David Putnam Jr., the director of Oregon Response to Instruction and Intervention, said the visits dropped off as people became more aware of what response to intervention is. And when state coaches work with districts, Putnam said they focus on shoring up a system’s Tier 1 instruction, which is provided to all students.
“If you don’t slow things down and force people to look at it that way, Tier 1 gets left behind,” Putnam said. The focus on providing strong instruction for all students “involves changing your general education teachers’ culture and perspective. If you don’t get that culture change, you can really be spinning your wheels.”
But the move by many districts to position response to intervention as a schoolwide improvement method has resulted in shifting to the back burner its use as a method of special education identification. RTI shows up in special education law because it was believed to be a more useful method for identifying children with specific learning disabilities. The theory was that children whose educational delays were only the result of poor instruction would be helped earlier so that they wouldn’t need special education later on. The smaller group of children who didn’t respond to interventions would be evaluated for disabilities.
But in 2011, the U.S. Department of Education sent a “Dear Colleague” letter to educators saying that RTI could not be used to delay or deny special education identification. And four years later, researchers who surveyed 31 state directors of special education found that states vary dramatically in how they handle special education identification within multitiered systems.

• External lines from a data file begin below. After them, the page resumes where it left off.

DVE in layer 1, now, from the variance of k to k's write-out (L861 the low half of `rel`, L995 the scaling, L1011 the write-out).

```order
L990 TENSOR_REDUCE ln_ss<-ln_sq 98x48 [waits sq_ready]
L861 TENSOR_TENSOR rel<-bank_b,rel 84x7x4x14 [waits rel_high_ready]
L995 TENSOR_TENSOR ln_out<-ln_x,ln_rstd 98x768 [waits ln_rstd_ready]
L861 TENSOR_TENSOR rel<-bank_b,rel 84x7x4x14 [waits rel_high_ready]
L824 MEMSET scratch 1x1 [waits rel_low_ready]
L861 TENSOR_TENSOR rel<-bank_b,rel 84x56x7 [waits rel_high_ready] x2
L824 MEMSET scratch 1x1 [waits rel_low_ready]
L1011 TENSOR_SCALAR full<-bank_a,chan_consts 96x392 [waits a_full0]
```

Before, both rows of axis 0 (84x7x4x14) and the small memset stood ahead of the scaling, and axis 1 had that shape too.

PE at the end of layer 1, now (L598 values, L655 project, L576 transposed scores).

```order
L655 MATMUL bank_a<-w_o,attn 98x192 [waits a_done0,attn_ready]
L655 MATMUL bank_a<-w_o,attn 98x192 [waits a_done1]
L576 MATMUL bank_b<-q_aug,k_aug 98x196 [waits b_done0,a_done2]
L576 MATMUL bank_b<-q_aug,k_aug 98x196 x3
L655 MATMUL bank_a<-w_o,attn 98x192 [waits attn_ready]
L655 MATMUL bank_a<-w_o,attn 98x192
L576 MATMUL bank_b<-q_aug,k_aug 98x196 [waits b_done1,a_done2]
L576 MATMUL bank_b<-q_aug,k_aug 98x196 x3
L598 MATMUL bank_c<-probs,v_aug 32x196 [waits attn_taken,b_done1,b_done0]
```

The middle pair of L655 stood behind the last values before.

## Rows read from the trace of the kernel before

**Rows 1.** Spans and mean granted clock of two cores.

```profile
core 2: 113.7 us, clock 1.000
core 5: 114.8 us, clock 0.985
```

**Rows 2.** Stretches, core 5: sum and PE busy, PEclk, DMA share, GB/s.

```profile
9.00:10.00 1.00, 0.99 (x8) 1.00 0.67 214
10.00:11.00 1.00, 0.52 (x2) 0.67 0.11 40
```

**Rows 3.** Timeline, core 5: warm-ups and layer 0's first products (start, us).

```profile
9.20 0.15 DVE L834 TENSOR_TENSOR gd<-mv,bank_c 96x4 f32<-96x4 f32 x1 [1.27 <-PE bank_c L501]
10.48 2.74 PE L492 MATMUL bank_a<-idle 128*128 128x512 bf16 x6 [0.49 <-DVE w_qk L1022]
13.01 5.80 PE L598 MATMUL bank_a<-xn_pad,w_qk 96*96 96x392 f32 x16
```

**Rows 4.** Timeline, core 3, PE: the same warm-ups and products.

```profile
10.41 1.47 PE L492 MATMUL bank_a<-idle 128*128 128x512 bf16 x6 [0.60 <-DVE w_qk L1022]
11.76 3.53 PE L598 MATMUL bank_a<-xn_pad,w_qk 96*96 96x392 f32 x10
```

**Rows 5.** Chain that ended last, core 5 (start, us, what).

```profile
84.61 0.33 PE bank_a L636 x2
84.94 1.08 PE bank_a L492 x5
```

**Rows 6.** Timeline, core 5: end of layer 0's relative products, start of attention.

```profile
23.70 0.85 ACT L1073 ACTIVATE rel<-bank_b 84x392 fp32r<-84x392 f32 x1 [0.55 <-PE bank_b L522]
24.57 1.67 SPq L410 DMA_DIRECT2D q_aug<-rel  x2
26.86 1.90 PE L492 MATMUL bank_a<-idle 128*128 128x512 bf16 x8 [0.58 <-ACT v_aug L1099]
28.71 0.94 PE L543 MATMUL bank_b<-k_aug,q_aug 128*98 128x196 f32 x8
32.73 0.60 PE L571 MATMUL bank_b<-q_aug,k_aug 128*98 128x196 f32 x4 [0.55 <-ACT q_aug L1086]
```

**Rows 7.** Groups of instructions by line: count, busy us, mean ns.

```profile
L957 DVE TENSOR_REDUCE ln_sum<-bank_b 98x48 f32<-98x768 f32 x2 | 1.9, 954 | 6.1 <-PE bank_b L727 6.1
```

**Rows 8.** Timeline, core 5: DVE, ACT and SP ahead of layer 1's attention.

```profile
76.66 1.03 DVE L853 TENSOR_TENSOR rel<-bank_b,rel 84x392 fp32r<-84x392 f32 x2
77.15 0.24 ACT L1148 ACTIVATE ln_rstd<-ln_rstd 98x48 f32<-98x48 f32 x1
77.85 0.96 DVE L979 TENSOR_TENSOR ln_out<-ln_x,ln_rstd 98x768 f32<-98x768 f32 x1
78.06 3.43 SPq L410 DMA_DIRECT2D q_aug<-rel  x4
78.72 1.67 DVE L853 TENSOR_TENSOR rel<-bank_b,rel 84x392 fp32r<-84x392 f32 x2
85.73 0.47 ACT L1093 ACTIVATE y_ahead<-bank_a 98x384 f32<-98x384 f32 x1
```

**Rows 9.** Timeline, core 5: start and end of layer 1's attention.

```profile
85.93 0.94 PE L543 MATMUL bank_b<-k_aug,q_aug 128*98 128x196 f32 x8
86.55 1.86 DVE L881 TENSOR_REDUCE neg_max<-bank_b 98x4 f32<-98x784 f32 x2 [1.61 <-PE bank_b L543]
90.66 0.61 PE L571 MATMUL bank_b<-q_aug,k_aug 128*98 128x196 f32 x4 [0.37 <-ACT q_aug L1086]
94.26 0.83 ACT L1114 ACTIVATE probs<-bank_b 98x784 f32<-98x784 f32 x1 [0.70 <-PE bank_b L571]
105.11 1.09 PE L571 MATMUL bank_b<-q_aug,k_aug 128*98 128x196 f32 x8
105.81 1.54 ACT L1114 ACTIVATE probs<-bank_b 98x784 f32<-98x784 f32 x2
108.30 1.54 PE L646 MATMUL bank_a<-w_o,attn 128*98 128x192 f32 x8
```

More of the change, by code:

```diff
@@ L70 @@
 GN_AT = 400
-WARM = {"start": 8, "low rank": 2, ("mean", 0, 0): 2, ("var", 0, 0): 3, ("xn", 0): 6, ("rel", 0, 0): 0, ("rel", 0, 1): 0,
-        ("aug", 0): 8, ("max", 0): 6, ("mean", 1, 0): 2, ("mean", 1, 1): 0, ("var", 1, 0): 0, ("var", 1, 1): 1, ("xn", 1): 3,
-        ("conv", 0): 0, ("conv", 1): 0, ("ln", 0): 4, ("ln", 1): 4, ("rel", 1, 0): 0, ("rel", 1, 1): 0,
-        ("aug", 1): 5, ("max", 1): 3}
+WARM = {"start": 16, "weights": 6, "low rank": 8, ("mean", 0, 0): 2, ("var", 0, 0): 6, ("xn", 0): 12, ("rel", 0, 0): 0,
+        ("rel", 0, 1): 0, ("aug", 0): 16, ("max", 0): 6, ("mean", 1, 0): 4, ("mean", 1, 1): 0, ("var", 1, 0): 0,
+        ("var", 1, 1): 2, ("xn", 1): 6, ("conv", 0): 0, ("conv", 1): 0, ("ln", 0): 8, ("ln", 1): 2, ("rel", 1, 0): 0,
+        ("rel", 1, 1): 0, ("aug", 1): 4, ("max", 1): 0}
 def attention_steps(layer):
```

In many cases, the study found, states have no regulations or recommendations to districts on how long a student can stay on a tiered system before being evaluated further. Those decisions are left to the district, and they’re not reported to the state. “In the states and the districts, they will say it’s important to reduce the number of [special education] referrals. But what we’re finding is that we don’t know if it’s working” because no one is systematically collecting the numbers, said Tina Hudson, an assistant professor of special education at East Tennessee State University and the study’s lead author.
With all that response to intervention is asked to do, does it still remain a powerful model for schools to follow?
Yes, said W. David Tilly, a deputy director at the Iowa education department. Tilly was, and remains, one of the biggest supporters of response to intervention, going back to his days as an administrator at Heartland Area Education Agency, which supports 54 Iowa districts.
Studies “point out that the effectiveness of any evidence-based practice varies in relation to the fidelity in which it’s implemented,” Tilly said. “A takeaway from all of that [is that] when it’s implemented well and with fidelity, we have really good data that this works well with lots of kids.”
The challenge for the future, Tilly said, is to make sure that multitiered models work well with all the other reform efforts that schools must juggle.
Jose Castillo, who was trained as a school psychologist and is now an official with the Florida Problem Solving/Response to Intervention Project, says that response-to-intervention supporters need to do a better job at helping schools balance all those initiatives. His dream would be that the thinking behind response to intervention—using data to make decisions, bolstering general education while targeting interventions to students in need—would eventually become second nature for schools.
“You would ultimately never hear the term ‘RTI’ or ‘MTSS’ ever again, because it would just be a way of thinking. It would just be a way of helping people get everything they can out of their students,” he said.